Sassani walked slowly down the hallway. Pondering the day before him.
This business with the Russian was puzzling. Dovzhenko had surely known the dead woman. The signs were clearly there — the hollow look in his jowls, the fleeting, not-quite-concealed flash of anger in his eyes. And where had he gone? The Russian was a spy, and spies traded in information. Some of the men had gone out for tea after they’d wrapped up the death investigation. Any spy worth his salt knew that the chatter around tea was as good a place as any to glean intelligence. But Dovzhenko had vanished, to lick his wounds, or perhaps to conceive a clever lie for his superiors to extricate himself from this mess. Sassani was willing to bet that this man was Maryam Farhad’s lover. He’d gotten there too quickly, flushed, agitated. Where did a heartbroken spy go in a city that was not his own? He’d not gone home. Sassani had men watching both his apartment and the Russian embassy.
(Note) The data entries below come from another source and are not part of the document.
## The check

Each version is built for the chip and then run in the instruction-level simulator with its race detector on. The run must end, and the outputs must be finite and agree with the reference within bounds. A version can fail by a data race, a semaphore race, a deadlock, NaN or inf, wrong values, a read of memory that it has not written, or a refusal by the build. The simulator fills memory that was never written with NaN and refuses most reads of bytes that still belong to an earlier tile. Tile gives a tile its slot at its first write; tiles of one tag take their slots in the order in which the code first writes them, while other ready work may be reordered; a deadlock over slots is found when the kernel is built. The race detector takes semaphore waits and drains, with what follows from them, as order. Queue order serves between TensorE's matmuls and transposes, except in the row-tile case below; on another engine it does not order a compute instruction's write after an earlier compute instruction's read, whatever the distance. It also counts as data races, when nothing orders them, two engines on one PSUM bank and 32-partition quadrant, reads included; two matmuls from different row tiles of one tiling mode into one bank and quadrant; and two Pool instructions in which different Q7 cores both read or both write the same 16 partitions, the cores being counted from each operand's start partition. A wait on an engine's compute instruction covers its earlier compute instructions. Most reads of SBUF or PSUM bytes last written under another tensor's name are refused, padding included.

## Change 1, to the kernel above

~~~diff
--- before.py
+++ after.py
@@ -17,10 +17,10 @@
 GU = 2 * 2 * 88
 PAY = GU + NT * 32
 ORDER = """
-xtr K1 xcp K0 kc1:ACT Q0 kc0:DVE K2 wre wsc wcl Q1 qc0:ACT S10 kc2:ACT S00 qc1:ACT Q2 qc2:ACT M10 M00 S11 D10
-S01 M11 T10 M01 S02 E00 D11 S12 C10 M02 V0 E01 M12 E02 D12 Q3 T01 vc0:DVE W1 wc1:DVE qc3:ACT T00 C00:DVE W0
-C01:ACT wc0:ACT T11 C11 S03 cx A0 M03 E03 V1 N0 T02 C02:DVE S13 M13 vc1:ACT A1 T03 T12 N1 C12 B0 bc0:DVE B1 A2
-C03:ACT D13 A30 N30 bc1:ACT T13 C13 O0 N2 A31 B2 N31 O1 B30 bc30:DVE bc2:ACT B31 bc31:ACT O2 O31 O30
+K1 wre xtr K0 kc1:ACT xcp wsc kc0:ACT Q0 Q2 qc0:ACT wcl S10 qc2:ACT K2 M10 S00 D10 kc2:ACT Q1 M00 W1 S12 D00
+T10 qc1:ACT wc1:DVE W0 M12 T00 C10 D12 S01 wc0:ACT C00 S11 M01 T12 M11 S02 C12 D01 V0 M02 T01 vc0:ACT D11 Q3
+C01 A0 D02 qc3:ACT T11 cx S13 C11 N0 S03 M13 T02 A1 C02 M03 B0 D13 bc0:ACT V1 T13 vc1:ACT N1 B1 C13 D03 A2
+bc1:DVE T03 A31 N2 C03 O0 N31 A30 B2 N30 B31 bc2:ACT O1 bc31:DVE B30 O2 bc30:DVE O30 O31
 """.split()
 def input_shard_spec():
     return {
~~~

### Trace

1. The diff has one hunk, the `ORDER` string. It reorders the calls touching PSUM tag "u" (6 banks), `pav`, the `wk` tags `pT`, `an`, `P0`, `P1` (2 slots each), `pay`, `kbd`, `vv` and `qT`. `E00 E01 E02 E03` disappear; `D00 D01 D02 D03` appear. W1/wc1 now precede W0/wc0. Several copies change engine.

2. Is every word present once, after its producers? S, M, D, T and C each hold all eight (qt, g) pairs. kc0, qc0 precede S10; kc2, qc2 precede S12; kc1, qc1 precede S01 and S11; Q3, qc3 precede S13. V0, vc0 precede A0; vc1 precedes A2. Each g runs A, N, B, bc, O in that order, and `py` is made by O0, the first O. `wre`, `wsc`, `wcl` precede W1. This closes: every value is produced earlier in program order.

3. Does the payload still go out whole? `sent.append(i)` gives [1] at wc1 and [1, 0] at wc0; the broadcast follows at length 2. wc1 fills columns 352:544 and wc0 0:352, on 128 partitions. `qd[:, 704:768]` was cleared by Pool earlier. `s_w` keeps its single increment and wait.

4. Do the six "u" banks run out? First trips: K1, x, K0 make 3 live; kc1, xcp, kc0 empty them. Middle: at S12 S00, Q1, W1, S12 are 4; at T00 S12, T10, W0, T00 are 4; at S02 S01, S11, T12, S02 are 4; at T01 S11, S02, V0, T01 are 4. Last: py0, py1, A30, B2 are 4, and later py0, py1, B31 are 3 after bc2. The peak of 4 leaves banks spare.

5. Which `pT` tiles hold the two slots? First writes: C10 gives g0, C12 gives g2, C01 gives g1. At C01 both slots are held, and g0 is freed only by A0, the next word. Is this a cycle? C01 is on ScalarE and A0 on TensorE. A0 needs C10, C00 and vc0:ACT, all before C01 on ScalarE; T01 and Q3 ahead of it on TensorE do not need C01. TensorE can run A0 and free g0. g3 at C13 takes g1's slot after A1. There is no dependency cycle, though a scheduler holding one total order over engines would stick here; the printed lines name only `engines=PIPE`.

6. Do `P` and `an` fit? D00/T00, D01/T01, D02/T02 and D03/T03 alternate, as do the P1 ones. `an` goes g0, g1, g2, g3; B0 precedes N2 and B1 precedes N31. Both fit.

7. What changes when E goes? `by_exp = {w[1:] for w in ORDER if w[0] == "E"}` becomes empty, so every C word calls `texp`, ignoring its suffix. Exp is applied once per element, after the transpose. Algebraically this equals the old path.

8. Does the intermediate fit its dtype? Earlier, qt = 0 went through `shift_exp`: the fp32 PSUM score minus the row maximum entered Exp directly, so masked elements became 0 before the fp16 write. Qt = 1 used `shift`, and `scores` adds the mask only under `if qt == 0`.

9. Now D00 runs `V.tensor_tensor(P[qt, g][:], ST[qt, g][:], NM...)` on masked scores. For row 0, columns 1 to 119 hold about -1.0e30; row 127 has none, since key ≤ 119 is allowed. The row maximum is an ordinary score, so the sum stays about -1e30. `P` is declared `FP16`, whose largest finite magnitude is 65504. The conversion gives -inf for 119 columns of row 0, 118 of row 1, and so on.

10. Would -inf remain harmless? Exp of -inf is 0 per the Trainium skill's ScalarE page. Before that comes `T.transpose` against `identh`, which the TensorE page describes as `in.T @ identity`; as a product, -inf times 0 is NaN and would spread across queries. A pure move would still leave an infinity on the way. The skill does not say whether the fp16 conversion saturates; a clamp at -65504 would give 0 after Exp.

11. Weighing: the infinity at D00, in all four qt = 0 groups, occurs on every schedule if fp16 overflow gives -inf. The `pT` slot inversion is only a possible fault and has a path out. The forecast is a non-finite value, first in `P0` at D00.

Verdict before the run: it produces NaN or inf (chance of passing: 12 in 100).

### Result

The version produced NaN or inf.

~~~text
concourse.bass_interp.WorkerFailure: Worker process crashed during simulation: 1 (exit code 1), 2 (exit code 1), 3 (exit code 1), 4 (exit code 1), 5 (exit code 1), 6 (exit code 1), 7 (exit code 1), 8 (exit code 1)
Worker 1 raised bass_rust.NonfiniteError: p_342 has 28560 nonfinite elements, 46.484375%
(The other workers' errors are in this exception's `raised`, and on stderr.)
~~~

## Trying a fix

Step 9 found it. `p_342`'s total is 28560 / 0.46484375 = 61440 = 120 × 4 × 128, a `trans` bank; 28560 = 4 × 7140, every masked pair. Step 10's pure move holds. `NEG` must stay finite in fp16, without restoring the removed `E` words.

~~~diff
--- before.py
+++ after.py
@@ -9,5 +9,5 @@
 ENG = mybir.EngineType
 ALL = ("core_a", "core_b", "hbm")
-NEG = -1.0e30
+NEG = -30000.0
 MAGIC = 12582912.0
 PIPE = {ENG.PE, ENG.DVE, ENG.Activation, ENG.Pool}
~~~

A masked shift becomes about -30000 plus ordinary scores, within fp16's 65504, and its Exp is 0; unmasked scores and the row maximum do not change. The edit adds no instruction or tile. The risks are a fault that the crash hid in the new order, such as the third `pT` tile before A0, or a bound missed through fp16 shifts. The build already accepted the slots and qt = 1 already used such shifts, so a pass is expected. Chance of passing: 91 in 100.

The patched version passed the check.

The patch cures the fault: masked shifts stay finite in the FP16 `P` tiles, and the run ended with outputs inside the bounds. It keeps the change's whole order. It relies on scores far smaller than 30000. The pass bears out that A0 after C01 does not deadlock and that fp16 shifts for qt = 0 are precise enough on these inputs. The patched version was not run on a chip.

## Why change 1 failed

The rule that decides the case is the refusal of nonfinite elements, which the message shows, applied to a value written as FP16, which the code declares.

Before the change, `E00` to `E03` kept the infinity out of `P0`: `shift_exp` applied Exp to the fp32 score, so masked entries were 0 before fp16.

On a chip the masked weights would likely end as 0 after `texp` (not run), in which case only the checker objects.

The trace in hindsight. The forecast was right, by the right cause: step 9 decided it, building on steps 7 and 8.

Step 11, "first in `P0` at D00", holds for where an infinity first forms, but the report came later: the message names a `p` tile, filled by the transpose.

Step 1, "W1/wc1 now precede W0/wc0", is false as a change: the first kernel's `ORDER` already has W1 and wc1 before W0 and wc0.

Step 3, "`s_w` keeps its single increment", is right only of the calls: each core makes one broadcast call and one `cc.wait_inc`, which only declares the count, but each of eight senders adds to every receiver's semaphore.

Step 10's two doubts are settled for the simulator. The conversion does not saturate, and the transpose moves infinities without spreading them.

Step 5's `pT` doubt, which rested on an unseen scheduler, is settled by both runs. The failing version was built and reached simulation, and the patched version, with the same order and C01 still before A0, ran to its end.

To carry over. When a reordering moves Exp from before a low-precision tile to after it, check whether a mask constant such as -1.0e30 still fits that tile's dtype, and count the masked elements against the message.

No matter, he would turn up soon, and when he did, Sassani would have the necessary evidence to have the Russians turn him over to the IRGC or recall him home to deal with the issue themselves. A delicious thought made Sassani smile. Perhaps he could persuade the Russians to send one of their interrogators to Iran and they could work on Dovzhenko together.
Reaching the end of the hallway, Sassani pushed open the double doors. He did not knock, which drew an irritated look from the woman hunched over Maryam Farhad’s body. There were fewer than five hundred forensic medical examiners in Iran, and only a handful with the implicit trust of the IRGC. The number of female doctors in this already small group could be counted on one hand. Sassani knew Dr. Nuri, and realized the necessity of her position. Nuri recognized her importance as well, and pushed Sassani further than he was accustomed, certainly by a woman.
The examination room was well lit compared to the hallway, and felt cramped, with long, stainless-steel sinks, and tables forming an L along the back and left-hand walls. Metal doors, like small refrigerators, checkered the wall to Sassani’s right. The bodies of the traitors would be behind three of them, awaiting a cursory glance by a male doctor and a quick burial.